• [The data]:
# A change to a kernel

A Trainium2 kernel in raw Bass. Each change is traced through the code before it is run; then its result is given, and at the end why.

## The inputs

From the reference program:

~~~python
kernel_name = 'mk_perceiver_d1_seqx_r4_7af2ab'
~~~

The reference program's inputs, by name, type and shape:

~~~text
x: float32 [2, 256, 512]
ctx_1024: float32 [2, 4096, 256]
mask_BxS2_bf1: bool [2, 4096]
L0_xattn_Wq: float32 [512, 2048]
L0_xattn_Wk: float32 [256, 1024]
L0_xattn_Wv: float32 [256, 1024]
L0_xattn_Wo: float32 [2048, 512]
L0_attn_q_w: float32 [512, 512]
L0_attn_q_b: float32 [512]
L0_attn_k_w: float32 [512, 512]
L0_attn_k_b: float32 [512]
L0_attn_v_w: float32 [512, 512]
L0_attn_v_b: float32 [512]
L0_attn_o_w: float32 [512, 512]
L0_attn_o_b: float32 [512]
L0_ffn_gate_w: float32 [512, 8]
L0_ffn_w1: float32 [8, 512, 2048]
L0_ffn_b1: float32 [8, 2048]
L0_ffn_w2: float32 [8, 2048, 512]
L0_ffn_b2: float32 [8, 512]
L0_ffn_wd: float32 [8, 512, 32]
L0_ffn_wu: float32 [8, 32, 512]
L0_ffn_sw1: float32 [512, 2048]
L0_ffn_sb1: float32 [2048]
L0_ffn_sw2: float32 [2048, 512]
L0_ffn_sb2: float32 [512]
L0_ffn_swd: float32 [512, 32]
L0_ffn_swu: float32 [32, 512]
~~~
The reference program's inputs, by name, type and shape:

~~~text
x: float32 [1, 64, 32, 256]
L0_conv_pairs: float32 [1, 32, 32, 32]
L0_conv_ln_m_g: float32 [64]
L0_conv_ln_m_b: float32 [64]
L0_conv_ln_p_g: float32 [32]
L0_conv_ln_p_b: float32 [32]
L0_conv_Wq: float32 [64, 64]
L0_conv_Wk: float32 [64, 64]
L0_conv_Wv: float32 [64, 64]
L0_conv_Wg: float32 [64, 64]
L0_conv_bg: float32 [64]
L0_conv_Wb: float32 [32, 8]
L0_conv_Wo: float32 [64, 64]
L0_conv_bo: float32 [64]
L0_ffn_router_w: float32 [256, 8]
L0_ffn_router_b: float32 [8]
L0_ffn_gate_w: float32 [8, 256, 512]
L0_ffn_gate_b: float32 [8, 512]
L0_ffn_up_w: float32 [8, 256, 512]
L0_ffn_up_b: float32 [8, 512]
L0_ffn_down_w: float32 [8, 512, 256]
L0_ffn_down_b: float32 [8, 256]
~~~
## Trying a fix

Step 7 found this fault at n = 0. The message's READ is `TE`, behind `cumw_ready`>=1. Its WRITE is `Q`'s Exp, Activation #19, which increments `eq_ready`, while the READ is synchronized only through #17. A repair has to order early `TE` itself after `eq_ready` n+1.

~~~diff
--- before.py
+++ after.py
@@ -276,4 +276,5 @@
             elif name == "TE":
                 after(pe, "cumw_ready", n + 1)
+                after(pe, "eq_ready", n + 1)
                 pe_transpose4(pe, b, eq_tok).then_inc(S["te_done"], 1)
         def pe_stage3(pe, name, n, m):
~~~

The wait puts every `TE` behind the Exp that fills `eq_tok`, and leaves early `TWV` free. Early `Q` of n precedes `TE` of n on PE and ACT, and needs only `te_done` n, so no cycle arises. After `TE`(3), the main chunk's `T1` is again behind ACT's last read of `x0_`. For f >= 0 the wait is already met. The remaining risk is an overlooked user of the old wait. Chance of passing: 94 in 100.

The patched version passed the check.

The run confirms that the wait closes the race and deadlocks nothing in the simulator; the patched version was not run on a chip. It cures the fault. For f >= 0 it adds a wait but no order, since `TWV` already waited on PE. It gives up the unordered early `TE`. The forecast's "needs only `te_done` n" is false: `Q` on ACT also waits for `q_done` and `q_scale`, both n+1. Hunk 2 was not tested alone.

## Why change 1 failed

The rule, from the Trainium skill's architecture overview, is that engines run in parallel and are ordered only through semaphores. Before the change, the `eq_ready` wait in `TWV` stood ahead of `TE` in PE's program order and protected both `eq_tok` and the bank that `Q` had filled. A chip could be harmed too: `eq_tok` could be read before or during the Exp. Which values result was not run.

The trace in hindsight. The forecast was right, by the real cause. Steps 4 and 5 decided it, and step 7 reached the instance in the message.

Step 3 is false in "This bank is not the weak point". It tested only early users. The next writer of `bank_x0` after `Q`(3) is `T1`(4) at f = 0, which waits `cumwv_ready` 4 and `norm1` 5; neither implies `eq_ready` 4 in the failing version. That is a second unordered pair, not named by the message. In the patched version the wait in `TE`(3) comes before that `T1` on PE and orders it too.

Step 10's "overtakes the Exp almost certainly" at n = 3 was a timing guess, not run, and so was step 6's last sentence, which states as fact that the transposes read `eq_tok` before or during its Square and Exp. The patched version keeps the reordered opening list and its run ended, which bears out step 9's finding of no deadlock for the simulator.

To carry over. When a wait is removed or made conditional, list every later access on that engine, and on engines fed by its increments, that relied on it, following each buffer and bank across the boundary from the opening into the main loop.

• [Instructions to follow]:
Using the data above, reproduce every line exactly.

• [Output for this exercise]:
# A change to a kernel

A Trainium2 kernel in raw Bass. Each change is traced through the code before it is run; then its result is given, and at the end why.

## The inputs

From the reference program:

~~~python
kernel_name = 'mk_perceiver_d1_seqx_r4_7af2ab'
~~~

The reference program's inputs, by name, type and shape:

~~~text
x: float32 [2, 256, 512]
ctx_1024: float32 [2, 4096, 256]
mask_BxS2_bf1: bool [2, 4096]
L0_xattn_Wq: float32 [512, 2048]
L0_xattn_Wk: float32 [256, 1024]
L0_xattn_Wv: float32 [256, 1024]
L0_xattn_Wo: float32 [2048, 512]
L0_attn_q_w: float32 [512, 512]
L0_attn_q_b: float32 [512]
L0_attn_k_w: float32 [512, 512]
L0_attn_k_b: float32 [512]
L0_attn_v_w: float32 [512, 512]
L0_attn_v_b: float32 [512]
L0_attn_o_w: float32 [512, 512]
L0_attn_o_b: float32 [512]
L0_ffn_gate_w: float32 [512, 8]
L0_ffn_w1: float32 [8, 512, 2048]
L0_ffn_b1: float32 [8, 2048]
L0_ffn_w2: float32 [8, 2048, 512]
L0_ffn_b2: float32 [8, 512]
L0_ffn_wd: float32 [8, 512, 32]
L0_ffn_wu: float32 [8, 32, 512]
L0_ffn_sw1: float32 [512, 2048]
L0_ffn_sb1: float32 [2048]
L0_ffn_sw2: float32 [2048, 512]
L0_ffn_sb2: float32 [512]
L0_ffn_swd: float32 [512, 32]
L0_ffn_swu: float32 [32, 512]
~~~
The reference program's inputs, by name, type and shape:

~~~text
x: float32 [1, 64, 32, 256]
L0_conv_pairs: float32 [1, 32, 32, 32]
L0_conv_ln_m_g: float32 [64]
L0_conv_ln_m_b: float32 [64]
L0_conv_ln_p_g: float32 [32]
L0_conv_ln_p_b: float32 [32]
L0_conv_Wq: float32 [64, 64]
L0_conv_Wk: float32 [64, 64]
L0_conv_Wv: float32 [64, 64]
L0_conv_Wg: float32 [64, 64]
L0_conv_bg: float32 [64]
L0_conv_Wb: float32 [32, 8]
L0_conv_Wo: float32 [64, 64]
L0_conv_bo: float32 [64]
L0_ffn_router_w: float32 [256, 8]
L0_ffn_router_b: float32 [8]
L0_ffn_gate_w: float32 [8, 256, 512]
L0_ffn_gate_b: float32 [8, 512]
L0_ffn_up_w: float32 [8, 256, 512]
L0_ffn_up_b: float32 [8, 512]
L0_ffn_down_w: float32 [8, 512, 256]
L0_ffn_down_b: float32 [8, 256]
~~~
## Trying a fix

Step 7 found this fault at n = 0. The message's READ is `TE`, behind `cumw_ready`>=1. Its WRITE is `Q`'s Exp, Activation #19, which increments `eq_ready`, while the READ is synchronized only through #17. A repair has to order early `TE` itself after `eq_ready` n+1.

~~~diff
--- before.py
+++ after.py
@@ -276,4 +276,5 @@
             elif name == "TE":
                 after(pe, "cumw_ready", n + 1)
+                after(pe, "eq_ready", n + 1)
                 pe_transpose4(pe, b, eq_tok).then_inc(S["te_done"], 1)
         def pe_stage3(pe, name, n, m):
~~~

The wait puts every `TE` behind the Exp that fills `eq_tok`, and leaves early `TWV` free. Early `Q` of n precedes `TE` of n on PE and ACT, and needs only `te_done` n, so no cycle arises. After `TE`(3), the main chunk's `T1` is again behind ACT's last read of `x0_`. For f >= 0 the wait is already met. The remaining risk is an overlooked user of the old wait. Chance of passing: 94 in 100.

The patched version passed the check.

The run confirms that the wait closes the race and deadlocks nothing in the simulator; the patched version was not run on a chip. It cures the fault. For f >= 0 it adds a wait but no order, since `TWV` already waited on PE. It gives up the unordered early `TE`. The forecast's "needs only `te_done` n" is false: `Q` on ACT also waits for `q_done` and `q_scale`, both n+1. Hunk 2 was not tested alone.

## Why change 1 failed

The rule, from the Trainium skill's architecture overview, is that engines run in parallel and are ordered only through semaphores. Before the change, the `eq_ready` wait in `TWV` stood ahead of `TE` in PE's program order and protected both `eq_tok` and the bank that `Q` had filled. A chip could be harmed too: `eq_tok` could be read before or during the Exp. Which values result was not run.

The trace in hindsight. The forecast was right, by the real cause. Steps 4 and 5 decided it, and step 7 reached the instance in the message.

Step 3 is false in "This bank is not the weak point". It tested only early users. The next writer of `bank_x0` after `Q`(3) is `T1`(4) at f = 0, which waits `cumwv_ready` 4 and `norm1` 5; neither implies `eq_ready` 4 in the failing version. That is a second unordered pair, not named by the message. In the patched version the wait in `TE`(3) comes before that `T1` on PE and orders it too.

Step 10's "overtakes the Exp almost certainly" at n = 3 was a timing guess, not run, and so was step 6's last sentence, which states as fact that the transposes read `eq_tok` before or during its Square and Exp. The patched version keeps the reordered opening list and its run ended, which bears out step 9's finding of no deadlock for the simulator.

To carry over. When a wait is removed or made conditional, list every later access on that engine, and on engines fed by its increments, that relied on it, following each buffer and bank across the boundary from the opening into the main loop.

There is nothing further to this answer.